FSU welcomes Adrian Raftery as the 2023 Myles Hollander Distinguished Lecturer

| Tue, 10/24/23
Hollander 2023 graphic

Florida State University’s Department of Statistics will welcome Boeing International Professor of Statistics and Sociology and adjunct professor of Atmospheric Sciences at the University of Washington Adrian Raftery for the annual Myles Hollander Distinguished Lectureship to discuss the development of new statistical methods for understanding climate change predictions. The event will take place on Wednesday, October 25 at 11 a.m. in the Kroto Auditorium at the Chemical Sciences Laboratory on FSU’s Tallahassee campus.

“Each Hollander lectureship is special because of the unique contributions of the lecturer,” said Elizabeth Slate, the Duncan McLean and Pearl Levine Fairweather professor of statistics. “Adrian Raftery is an internationally recognized leader in three fields: statistics, sociology and environmental sciences. His talk takes on the challenge of estimating the global temperature in the next 100 years, which is extremely impressive.”

Born in Dublin, Ireland, Adrian E. Raftery earned his bachelor’s degree in mathematics in 1976 and his master’s degree in statistics and operations research in 1977 at Trinity College in Dublin. He earned his doctoral degree in mathematical statistics in 1980 from the Université Pierre et Marie Curie in Paris, France. He was a lecturer in statistics at Trinity College Dublin from 1980 to 1986, then joined the faculty in statistics and sociology at the University of Washington where he served as the founding director of the Center for Statistics and Social Sciences from 1999 to 2009. His research focuses on Bayesian model selection and Bayesian model averaging, model-based clustering, inference for deterministic simulation models, and the development of new statistical methods for demography, sociology, and the environmental and health sciences.

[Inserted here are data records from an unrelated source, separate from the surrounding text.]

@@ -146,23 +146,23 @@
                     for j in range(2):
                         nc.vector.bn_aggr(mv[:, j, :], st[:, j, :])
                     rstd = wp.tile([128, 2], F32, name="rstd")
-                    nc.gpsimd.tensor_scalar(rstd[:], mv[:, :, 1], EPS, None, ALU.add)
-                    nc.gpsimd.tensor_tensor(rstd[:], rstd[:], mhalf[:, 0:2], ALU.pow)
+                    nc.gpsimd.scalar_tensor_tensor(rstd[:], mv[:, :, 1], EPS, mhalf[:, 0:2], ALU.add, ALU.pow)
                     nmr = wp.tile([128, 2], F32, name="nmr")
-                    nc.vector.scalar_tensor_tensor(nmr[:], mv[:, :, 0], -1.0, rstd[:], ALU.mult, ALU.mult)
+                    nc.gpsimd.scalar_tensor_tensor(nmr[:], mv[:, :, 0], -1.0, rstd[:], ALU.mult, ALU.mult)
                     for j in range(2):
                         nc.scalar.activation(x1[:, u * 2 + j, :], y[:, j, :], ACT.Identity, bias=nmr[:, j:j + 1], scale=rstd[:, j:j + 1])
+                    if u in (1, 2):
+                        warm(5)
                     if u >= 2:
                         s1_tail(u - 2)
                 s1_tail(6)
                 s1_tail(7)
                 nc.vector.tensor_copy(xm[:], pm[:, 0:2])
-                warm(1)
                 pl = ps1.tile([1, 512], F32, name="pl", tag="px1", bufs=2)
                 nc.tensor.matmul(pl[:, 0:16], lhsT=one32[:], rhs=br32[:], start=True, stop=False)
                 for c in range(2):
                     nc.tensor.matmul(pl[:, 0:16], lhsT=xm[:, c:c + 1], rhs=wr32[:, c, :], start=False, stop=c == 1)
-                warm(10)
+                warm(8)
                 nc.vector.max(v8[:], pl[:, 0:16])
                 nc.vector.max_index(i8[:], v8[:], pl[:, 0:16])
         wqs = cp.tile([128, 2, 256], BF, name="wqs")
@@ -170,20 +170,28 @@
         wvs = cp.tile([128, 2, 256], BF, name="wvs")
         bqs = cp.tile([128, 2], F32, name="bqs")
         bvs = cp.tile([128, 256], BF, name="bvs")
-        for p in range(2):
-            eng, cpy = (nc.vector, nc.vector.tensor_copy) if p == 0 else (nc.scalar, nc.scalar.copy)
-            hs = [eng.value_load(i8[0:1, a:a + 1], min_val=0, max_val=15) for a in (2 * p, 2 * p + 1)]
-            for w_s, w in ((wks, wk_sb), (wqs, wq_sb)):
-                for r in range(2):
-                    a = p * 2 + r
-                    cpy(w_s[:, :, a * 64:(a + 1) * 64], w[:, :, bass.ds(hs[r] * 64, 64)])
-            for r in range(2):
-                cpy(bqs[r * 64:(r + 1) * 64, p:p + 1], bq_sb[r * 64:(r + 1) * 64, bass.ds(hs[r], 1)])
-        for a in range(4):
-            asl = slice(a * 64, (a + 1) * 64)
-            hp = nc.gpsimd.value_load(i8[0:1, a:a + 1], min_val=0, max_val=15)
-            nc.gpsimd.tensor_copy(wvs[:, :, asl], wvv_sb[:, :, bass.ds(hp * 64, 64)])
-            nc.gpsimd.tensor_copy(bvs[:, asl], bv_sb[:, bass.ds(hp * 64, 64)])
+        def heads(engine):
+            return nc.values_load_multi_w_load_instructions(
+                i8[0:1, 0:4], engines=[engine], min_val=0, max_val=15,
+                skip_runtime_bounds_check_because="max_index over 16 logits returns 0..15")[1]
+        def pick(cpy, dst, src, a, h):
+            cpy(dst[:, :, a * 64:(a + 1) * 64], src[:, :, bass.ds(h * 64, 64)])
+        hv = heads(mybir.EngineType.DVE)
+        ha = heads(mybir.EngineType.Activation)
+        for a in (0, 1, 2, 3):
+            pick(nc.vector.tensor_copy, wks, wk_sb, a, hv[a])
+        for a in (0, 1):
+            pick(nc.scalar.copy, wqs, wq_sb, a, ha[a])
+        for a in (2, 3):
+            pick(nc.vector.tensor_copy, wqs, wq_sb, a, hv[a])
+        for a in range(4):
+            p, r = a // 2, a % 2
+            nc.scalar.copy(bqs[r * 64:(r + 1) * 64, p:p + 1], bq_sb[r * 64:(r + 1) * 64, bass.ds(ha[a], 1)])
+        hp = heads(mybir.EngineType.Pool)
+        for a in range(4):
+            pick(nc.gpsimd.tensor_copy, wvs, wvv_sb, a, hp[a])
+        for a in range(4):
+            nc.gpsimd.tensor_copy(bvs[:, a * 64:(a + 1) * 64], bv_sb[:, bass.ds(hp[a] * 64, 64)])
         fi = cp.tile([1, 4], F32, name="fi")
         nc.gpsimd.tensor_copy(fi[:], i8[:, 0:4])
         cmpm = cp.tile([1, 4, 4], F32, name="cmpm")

Raftery has published over 200 articles, edited three volumes of the annual Sociological Methodology compilation, co-edited “Statistics in the 21st Century” in 2002, and co-authored “Model-based Clustering and Classification for Data Science, with Applications in R” in 2019. He is an elected member of the U.S. National Academy of Sciences and of the Sociological Research Association and honorary member of the Royal Irish Academy. He is a fellow of the American Statistical Association and the Institute of Mathematical Statistics and an elected member of the International Statistical Institute.

This year’s lectureship will cover probabilistic long-term forecasts of local average annual temperature changes related to climate change and global warming. Attendees will learn about the statistical methods developed by Raftery and his collaborators that offer forecasts for global average temperature change to the year 2100. This is crucial to understanding how common dangerously hot days are likely to be at any location by the end of the century and how we can best prepare for warmer times.

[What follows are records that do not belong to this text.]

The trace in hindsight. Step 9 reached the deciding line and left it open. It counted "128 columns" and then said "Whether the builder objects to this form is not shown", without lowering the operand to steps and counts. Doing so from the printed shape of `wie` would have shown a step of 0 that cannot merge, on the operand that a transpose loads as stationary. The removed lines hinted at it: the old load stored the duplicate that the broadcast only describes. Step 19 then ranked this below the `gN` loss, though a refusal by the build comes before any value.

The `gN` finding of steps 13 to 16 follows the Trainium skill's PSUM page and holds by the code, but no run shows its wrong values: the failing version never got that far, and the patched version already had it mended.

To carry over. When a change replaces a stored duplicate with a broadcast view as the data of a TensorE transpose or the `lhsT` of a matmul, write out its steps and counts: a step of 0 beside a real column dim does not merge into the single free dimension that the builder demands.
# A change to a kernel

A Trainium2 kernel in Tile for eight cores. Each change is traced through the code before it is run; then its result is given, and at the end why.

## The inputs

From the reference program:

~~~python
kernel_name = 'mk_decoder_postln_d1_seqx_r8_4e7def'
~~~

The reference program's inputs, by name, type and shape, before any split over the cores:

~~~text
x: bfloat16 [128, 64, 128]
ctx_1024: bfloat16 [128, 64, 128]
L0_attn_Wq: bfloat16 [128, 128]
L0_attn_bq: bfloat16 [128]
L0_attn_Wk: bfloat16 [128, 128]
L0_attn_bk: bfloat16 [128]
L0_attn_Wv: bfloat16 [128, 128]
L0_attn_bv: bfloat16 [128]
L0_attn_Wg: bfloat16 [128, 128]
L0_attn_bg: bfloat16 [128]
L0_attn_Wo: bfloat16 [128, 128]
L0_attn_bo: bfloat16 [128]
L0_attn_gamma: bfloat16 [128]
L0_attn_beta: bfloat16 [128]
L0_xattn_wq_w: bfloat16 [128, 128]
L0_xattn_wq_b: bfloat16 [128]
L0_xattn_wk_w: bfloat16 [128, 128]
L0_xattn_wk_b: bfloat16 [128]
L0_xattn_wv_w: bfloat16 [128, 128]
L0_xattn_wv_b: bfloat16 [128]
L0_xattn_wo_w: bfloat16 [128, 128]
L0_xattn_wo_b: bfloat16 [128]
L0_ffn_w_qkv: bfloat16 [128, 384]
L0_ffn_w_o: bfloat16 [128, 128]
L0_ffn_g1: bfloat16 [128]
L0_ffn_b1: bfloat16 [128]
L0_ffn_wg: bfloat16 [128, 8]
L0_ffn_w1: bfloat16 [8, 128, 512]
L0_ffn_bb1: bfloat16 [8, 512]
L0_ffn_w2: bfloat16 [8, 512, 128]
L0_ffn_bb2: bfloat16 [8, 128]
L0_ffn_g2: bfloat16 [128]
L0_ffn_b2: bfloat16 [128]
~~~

“The Myles Hollander Distinguished Lectureship enables the FSU statistics department to recognize and host an established leader and innovator in our field and to celebrate statistics as a discipline,” Slate said. “It gives our faculty and students a chance to set aside our myriad of diverse activities and focus on the contributions of one of the most eminent members in our field and, more deeply, the advanced research presented and discussed in the lecture that can teach us more about our own work.”

The Myles Hollander Distinguished Lectureship was established by Robert O. Lawton Distinguished Professor and statistics professor emeritus at Florida State University Myles Hollander, in appreciation of the university, its statistics department, and the statistics profession. The annual lectureship recognizes an internationally renowned leader and pioneering researcher in statistics who has made a sustained impact on the field, with lectures featuring topics that span the breadth of statistics.

To attend the 2023 Myles Hollander Distinguished Lectureship in-person or on Zoom, register at stats.fsu.edu.